Oh wait, I take it all back. Check out this video I found of Barney Frank meeting with the CEO of Countrywide back in 2005 telling him he needed to lend to as many illegal immigrant Mexican signmakers as possible or else he'd throw him in jail.
Veritas,
I've got to disagree with you here. I don't think government was the cause of the crisis. Think about it honestly for a second. Which motivates a bank executive more? The prospect of earning millions of dollars in bonuses, or the light slap of a government regulator and a little bit of tarnished media coverage? When push comes to shove, these executives engaged in this behavior because they knew if they could get away with it, they could make big money. They bought loans from mortgage brokers (check out this paper http://www.fhfa.gov/webfiles/15049/website_jiang.pdf), repackaged them, and found a way to sell to pension funds and other funds which could only buy highly rated securities. They took a fee for their "hard work", and kicked back. Its just the way the system worked, and they got away with it for a while. To blame government (which I love to do) is unfair in this case, because with the army of lobbyists and lawyers these banks have, they could have gotten out of any legal predicament they came across when it came to Community Reinvestment or anything of the like.

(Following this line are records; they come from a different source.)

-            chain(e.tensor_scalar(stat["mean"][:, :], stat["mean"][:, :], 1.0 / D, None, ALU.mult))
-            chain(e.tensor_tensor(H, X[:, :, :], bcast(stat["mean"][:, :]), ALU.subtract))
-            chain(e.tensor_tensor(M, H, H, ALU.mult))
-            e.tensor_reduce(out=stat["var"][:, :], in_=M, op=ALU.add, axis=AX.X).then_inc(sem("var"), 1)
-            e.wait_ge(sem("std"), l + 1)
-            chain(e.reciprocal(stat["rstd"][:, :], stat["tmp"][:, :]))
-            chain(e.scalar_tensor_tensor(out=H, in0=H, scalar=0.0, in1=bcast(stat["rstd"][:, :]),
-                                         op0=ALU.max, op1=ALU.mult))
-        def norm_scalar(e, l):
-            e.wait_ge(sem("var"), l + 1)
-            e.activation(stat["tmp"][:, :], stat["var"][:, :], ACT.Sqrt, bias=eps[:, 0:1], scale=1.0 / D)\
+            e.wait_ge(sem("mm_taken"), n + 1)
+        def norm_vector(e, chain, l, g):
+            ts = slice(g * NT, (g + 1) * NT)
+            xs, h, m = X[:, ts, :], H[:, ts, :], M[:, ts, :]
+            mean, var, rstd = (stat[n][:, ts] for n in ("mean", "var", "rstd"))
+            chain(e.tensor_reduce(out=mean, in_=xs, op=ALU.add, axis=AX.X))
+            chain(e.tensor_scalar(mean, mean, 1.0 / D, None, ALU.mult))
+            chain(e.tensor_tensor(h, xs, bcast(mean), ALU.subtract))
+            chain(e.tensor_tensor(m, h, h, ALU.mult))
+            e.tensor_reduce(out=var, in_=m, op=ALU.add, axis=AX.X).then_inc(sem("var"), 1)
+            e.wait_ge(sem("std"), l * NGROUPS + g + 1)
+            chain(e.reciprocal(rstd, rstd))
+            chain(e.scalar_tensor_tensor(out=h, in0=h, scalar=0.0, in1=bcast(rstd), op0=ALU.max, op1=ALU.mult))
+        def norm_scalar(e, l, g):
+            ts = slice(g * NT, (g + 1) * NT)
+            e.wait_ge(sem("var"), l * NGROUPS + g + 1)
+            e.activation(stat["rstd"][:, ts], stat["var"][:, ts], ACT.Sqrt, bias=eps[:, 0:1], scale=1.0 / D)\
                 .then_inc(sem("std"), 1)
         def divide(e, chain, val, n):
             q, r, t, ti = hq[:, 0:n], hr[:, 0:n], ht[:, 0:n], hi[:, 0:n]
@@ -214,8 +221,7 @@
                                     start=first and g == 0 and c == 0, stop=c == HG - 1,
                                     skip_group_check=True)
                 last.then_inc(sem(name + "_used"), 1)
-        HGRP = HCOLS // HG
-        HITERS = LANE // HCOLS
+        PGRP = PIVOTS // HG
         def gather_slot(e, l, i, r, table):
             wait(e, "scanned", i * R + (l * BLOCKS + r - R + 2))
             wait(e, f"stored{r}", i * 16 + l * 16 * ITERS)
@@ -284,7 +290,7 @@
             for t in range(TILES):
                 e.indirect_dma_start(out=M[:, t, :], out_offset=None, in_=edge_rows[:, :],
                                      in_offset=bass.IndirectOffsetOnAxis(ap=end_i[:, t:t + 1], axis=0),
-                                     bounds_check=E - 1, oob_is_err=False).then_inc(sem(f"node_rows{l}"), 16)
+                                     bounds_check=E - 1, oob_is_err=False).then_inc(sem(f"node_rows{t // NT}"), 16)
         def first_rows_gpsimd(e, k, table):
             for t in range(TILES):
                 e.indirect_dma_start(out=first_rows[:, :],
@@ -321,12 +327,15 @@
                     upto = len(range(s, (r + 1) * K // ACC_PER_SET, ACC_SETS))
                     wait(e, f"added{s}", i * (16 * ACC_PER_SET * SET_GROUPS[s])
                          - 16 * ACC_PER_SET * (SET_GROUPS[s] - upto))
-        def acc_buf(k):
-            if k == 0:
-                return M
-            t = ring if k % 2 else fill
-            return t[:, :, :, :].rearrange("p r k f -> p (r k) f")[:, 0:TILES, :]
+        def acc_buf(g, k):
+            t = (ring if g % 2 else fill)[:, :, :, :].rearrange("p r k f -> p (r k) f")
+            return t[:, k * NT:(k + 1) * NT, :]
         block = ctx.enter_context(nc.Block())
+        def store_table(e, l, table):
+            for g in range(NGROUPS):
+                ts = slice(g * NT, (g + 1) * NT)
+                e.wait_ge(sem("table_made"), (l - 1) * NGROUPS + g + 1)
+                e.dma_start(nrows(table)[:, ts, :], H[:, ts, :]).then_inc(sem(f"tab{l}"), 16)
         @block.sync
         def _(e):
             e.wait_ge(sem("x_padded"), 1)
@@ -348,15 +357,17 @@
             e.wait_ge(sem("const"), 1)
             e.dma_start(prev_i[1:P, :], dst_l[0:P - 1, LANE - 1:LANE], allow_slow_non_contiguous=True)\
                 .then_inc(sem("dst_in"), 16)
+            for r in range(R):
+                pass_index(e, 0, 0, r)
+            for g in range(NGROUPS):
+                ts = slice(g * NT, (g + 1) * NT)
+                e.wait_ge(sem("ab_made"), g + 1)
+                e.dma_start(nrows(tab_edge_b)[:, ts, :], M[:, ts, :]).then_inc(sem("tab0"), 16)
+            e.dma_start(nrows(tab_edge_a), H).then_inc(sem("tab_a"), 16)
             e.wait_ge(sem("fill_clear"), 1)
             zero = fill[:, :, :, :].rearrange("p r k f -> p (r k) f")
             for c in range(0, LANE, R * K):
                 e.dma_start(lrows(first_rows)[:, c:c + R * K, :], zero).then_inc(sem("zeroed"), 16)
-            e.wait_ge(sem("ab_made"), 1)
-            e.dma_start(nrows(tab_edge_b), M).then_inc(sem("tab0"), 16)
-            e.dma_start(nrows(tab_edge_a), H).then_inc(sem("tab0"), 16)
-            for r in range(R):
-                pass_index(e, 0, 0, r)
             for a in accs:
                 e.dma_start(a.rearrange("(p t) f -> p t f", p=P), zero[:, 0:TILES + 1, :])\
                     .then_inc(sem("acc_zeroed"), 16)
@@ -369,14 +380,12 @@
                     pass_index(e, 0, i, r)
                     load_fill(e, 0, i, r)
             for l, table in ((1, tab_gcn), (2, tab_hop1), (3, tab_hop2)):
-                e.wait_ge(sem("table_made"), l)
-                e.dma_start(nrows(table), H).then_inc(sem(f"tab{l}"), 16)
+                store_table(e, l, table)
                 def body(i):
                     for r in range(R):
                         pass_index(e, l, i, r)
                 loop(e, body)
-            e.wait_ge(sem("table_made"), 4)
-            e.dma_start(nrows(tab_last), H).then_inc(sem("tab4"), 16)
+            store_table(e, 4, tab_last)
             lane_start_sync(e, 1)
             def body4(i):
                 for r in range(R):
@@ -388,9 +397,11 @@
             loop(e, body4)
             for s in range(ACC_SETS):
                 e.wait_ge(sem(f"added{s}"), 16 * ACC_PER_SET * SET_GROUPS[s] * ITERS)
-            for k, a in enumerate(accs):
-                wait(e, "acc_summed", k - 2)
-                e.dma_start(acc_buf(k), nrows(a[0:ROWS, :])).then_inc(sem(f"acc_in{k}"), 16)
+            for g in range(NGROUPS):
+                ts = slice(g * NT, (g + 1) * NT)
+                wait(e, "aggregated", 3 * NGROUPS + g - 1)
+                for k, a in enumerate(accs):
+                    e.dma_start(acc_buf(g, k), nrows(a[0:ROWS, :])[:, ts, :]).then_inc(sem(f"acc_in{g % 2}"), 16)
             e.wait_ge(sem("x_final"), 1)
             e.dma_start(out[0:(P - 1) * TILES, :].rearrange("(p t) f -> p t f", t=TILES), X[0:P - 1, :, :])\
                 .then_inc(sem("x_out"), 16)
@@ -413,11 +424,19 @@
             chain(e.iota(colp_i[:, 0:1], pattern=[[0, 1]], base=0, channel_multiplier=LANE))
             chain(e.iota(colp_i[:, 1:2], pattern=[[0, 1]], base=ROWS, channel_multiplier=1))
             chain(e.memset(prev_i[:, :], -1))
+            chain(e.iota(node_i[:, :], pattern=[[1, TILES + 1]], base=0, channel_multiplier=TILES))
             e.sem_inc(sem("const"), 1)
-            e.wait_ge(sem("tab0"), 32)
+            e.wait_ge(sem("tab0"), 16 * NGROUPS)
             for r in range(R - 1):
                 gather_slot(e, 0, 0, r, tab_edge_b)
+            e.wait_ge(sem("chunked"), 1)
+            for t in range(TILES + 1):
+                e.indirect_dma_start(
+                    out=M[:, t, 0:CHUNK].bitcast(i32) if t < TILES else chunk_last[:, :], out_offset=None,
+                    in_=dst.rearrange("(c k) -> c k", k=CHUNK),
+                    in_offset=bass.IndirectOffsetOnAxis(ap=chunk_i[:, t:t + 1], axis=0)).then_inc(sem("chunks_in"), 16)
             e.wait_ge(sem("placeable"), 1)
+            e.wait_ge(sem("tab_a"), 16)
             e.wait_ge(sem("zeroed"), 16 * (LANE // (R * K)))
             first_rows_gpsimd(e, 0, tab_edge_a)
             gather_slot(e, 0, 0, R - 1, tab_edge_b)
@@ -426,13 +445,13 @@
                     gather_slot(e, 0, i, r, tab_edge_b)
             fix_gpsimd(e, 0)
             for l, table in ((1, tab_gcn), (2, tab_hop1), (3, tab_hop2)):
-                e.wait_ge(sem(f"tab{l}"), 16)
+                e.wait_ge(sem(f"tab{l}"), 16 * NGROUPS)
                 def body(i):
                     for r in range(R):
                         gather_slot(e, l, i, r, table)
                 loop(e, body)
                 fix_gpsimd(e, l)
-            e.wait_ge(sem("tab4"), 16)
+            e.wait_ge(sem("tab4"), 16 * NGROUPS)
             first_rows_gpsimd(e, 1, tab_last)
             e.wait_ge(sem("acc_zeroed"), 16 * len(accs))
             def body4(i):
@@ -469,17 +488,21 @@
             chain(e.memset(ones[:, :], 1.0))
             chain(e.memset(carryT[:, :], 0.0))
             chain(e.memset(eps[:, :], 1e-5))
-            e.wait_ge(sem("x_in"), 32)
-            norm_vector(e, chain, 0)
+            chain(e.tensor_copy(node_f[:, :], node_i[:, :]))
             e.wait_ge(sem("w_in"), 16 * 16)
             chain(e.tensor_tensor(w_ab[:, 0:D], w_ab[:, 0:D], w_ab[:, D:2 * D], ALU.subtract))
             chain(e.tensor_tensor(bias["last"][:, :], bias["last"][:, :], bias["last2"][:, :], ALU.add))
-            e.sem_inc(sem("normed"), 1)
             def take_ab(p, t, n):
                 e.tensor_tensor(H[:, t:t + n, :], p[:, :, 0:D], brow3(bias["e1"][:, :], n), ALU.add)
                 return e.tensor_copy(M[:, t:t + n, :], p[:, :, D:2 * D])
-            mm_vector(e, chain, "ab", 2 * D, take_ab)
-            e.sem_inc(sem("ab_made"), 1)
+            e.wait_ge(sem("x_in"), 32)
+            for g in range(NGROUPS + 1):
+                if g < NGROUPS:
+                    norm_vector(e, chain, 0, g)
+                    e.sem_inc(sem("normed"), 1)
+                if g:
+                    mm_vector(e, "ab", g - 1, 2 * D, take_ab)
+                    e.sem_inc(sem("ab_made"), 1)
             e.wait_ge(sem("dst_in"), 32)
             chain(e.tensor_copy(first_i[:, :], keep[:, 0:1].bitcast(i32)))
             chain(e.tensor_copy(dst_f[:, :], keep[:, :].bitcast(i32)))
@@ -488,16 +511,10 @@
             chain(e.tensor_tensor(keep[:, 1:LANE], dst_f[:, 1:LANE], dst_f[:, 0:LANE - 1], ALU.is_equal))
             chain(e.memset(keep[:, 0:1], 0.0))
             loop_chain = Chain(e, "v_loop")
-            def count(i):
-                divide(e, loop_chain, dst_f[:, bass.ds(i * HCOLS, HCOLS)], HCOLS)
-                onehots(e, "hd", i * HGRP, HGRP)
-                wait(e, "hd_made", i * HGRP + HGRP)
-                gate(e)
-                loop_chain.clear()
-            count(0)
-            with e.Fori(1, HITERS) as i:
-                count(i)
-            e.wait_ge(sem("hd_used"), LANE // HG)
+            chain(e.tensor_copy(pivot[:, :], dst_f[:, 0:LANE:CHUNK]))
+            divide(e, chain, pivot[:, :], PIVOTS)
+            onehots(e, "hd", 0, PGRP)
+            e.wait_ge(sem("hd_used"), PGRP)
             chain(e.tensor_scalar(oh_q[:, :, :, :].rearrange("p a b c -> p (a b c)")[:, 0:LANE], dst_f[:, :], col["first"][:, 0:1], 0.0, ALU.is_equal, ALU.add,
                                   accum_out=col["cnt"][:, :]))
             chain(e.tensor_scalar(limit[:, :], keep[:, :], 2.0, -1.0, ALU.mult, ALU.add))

Everyone here sounds like they just KNEW the housing bubble was coming and that all the banks were simply hiding the impending crisis. I want to see your portfolios in February 2008.
Doesn't anyone recall the internal McKinsey advisory recommendation DEMANING that UBS increase their MBS exposure?
It is possible to pursue an INCORRECT action without such being an IMMORAL action.
You are misunderstanding the pricing system and how signals are transmitted in a market economy.
When the government perverts incentives, everyone loses except special interest groups protected by the political class.
You mean the banks who got billions of dollars of interest free loans from the government...
Oh, here we go again. Another one of these, oh how I cant resist.
Moron walks into WaMu/Wachovia/Whatever-idiot-financial-institution and says, "Hi, I would like a loan for a home."
Bank says,"What's your income? Assets? Credit history?"
Moron says,"$0, $0 assets, and what's credit history?"
Bank says,"Great! Sign here, we will handle the rest."
^^^Mutliply by a million and there you have the financial crisis of 2008-2010 in a nutshell. Feel free to talk in circles about "who is to blame." But who's the real moron in that situation?
BTW, it wasn't just morons who got screwed. Any hard-working middle-class guy/gal who bought a house between 2006 and 2010 got royally fucked, even if they were financially prudent. There is a big problem with that.
Back on topic: I dont think another regulatory agency is going to do jack-shit. Its a good concept and I like how Warren is trying to stick up for the little guy. But the SEC didnt stop Madoff and gov't regulators were totally and completely blind-sided by the financil crisis. Congress and the President have made it crystal clear that they are not interested in punishing idiot bank execs in any way, nor are they interested in any real reform (like bringing back Glass-Steagal).
On the other hand, we haven't had another Enron or Worldcom since Sarbanes-Oxley.
Is another gov't body really going to stop the next crisis? Maybe, I dont think so.
I wonder if Mchenry complains and talks as much shit when he's sucking on his boyfriend's cock.
mr1234 just coming in dropping elbows off the top rope macho man style. Nicely done.
Kudos to LIBOR as well.
The problem with libertarians organizing (myself included) is that we don't do "groups" well. The whole "rugged individual" thing doesn't translate to a stable voting bloc. The most successful political parties manage to rally the mob against the opposing group. Libertarians just want to be left alone, and don't give a shit about imposing their will on any other groups.
That's exaclty right.
After watching the rodeo-clown shit-show that is modern American politics, I dont think I am even going to vote in the next election cycle.